La crisis de la civilización americana parece cada día más profunda

Una agente de la Agencia Antidroga de Estados Unidos (DEA)
Una agente de la Agencia Antidroga de Estados Unidos (DEA)

    Me refería la semana pasada a algunas sentencias recientes del Tribunal Supremo de Estados Unidos sobre temas que, a mi entender, afectan a la identidad histórica de aquel gran país. Las reacciones tan distintas a esas decisiones vienen a confirmar que la crisis afecta a las raíces, si se puede hablar así, del alma americana.
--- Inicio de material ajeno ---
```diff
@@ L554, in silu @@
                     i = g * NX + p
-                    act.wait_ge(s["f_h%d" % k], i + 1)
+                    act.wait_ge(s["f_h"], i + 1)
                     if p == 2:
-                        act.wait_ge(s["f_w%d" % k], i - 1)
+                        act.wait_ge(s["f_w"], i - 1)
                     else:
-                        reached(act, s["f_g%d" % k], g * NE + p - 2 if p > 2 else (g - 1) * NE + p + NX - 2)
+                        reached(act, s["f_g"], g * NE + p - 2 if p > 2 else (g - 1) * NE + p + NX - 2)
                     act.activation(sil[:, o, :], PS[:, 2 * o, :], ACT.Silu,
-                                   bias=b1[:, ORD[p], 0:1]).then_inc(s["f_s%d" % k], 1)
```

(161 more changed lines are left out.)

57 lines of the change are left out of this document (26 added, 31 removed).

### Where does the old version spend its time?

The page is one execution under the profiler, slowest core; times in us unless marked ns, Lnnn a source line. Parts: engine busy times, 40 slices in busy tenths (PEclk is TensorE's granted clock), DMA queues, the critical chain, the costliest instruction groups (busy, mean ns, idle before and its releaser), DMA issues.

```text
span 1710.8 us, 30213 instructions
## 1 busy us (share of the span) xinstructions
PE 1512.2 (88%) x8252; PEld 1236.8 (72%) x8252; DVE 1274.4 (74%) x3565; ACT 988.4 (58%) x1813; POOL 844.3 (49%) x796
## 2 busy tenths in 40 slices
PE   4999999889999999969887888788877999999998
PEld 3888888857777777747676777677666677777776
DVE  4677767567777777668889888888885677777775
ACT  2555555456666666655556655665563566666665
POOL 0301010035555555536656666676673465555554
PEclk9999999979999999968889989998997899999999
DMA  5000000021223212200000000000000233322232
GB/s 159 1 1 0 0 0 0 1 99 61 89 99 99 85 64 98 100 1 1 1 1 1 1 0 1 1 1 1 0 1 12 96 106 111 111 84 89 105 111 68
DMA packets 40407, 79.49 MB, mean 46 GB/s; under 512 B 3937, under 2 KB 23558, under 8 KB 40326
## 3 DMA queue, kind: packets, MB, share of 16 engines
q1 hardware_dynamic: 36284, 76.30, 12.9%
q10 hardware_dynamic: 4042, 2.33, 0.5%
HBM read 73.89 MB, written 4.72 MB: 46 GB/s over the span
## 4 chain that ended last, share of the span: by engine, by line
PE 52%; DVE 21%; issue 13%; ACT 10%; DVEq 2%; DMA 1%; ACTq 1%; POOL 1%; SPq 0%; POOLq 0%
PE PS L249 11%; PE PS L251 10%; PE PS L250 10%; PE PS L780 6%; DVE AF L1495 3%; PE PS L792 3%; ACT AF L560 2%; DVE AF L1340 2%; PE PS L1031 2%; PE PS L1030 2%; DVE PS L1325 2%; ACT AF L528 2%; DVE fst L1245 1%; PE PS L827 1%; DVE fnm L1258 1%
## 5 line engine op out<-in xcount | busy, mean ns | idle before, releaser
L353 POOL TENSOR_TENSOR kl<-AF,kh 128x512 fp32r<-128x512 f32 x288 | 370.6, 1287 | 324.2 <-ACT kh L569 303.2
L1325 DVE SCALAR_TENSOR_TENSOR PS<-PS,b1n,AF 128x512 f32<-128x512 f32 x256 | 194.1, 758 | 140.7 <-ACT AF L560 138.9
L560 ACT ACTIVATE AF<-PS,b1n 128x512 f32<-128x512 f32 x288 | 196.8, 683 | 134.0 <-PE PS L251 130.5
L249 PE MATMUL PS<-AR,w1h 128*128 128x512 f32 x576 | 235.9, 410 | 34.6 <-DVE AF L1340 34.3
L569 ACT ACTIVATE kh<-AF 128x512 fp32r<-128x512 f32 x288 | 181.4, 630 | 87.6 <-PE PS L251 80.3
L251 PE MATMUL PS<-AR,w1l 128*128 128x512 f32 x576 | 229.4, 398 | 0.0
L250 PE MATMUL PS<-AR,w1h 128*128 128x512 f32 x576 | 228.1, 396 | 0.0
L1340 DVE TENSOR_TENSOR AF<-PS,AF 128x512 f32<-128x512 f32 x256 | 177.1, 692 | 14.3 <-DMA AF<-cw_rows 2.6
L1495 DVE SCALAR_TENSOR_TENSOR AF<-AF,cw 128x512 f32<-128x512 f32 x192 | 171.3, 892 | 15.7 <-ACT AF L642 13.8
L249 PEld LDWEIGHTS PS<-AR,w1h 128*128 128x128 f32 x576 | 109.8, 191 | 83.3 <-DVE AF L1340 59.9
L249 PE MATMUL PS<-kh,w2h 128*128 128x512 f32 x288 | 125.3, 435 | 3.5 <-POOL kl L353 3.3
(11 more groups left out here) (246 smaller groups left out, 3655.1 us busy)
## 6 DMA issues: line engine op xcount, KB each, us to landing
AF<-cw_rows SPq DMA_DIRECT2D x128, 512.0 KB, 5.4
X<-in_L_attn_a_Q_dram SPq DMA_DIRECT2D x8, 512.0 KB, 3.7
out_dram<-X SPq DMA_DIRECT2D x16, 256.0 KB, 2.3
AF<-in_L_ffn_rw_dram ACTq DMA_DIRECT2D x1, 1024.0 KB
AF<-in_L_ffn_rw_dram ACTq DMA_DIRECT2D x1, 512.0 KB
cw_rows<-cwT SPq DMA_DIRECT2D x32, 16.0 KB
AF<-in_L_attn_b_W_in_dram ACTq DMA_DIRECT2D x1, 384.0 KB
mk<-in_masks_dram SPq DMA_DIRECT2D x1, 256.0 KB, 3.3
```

    Una parte importante de la cultura democrática es el respeto de las minorías, la aceptación de la disidencia, la normalidad del conflicto..., que se supera justamente aplicando los procedimientos establecidos. Cuando se repite tanto la palabra guerra, aunque sea con el adjetivo cultural, es porque la división es tan honda que resulta imposible lograr una paz duradera, aunque los contendientes no apelen a la violencia física.

    Quizá son demasiados los miedos de la sociedad americana –en gran medida, paradigma de occidente-, que están en el trasfondo de tantas cuestiones colectivas abiertas. La pandemia del coronavirus ha mostrado hasta qué extremos los ciudadanos estaban dispuestos a renunciar a libertades básicas para ganar en seguridad. En cambio, desde otro punto de vista, se aferran a la posesión de armas de fuego, como medio para defenderse de la que consideran inseguridad creciente.

    La dejación de libertades comporta en la práctica un crecimiento del intervencionismo público, así como el progresivo aumento de atenuantes legales en nombre de la eficacia de las fuerzas del orden. Ambas tendencias confluyen en el incremento de la corrupción –impropia a priori de la ética anglosajona, frente a la latina- y de los abusos policiales, que acentúan las clásicas tensiones racistas.

    Esas tendencias se proyectan de un modo claro ante el fenómeno de la drogadicción. Se ha escrito que, después de cincuenta años, la mítica DEA sigue perdiendo la guerra contra la droga. El presidente Nixon la declaró hacia 1971 "el enemigo público número uno de Estados Unidos", y prometió "librar una nueva ofensiva total". 

    En 1973 se creó la DEA con el fin de reunir en un solo organismo los esfuerzos públicos en este campo. Pero sus comienzos no fueron brillantes, con la doble sombra de corrupción e incompetencia, agravada por leyes sucesivas que, en nombre de la eficacia, reducían derechos cívicos y controles jurídicos, y concedían carta blanca a la agencia, como muestra el abundante número de detenciones e incautaciones. El presupuesto anual de la agencia ha crecido desde los 75 millones de dólares iniciales a los a los 3.2 mil actuales, con oficinas en el extranjero. Sin embargo, en 2021, se contabilizaron más de 107.600 muertes relacionadas con estupefacientes, un máximo histórico. La mitad de los más de dos millones de reclusos en las cárceles están relacionados con el narcotráfico. Los esfuerzos de la DEA en la crisis de los opiáceos se están saldando con un aumento a ritmo acelerado de las muertes por sobredosis de fármacos aprobados o introducidos ilegalmente desde México.

    Da la impresión, por otra parte, de que la inseguridad económica y social ha crecido con la política del partido demócrata en el poder, a pesar de los datos cuantitativos positivos en materia de empleo. Las manifestaciones de la dimisión laboral, más frecuentes entre la gente joven, muestras también las quiebras de la ética social, sin necesidad de acudir a viejas tesis weberianas.

    La inseguridad cultural queda cada día más patente en las batallas que se libran en los campus universitarios –no sólo en la Florida de Ron DeSantis-, que exacerban la defensa de las múltiples sensibilidades personales, en detrimento de la libertad de expresión y de la actitud intelectual abierta en la investigación y la docencia. No es preciso insistir en la lucha por imponer, también jurídica, teorías que deberían ser objeto de discusión académica, como las relativas a la raza o a la condición sexual de la persona. A los planteamientos más profundos de la vida universitaria, se suma la creciente desconfianza de infinidad de asociaciones de padres de familia ante las juntas escolares que gobiernan la escuela pública y, sobre todo, ante los poderosos sindicatos de la enseñanza, grandes valedores del partido demócrata.

    En los medios de comunicación abundan, en fin, las referencias a la secularización, que alcanzaría también a la órbita estadounidense. En Alexis de Tocqueville, quien describió agudamente en el siglo XIX el  sentido religioso y la cohesión familiar, como grandes pilares de la democracia en América, se podrían tal vez encontrar caminos para superar la crisis.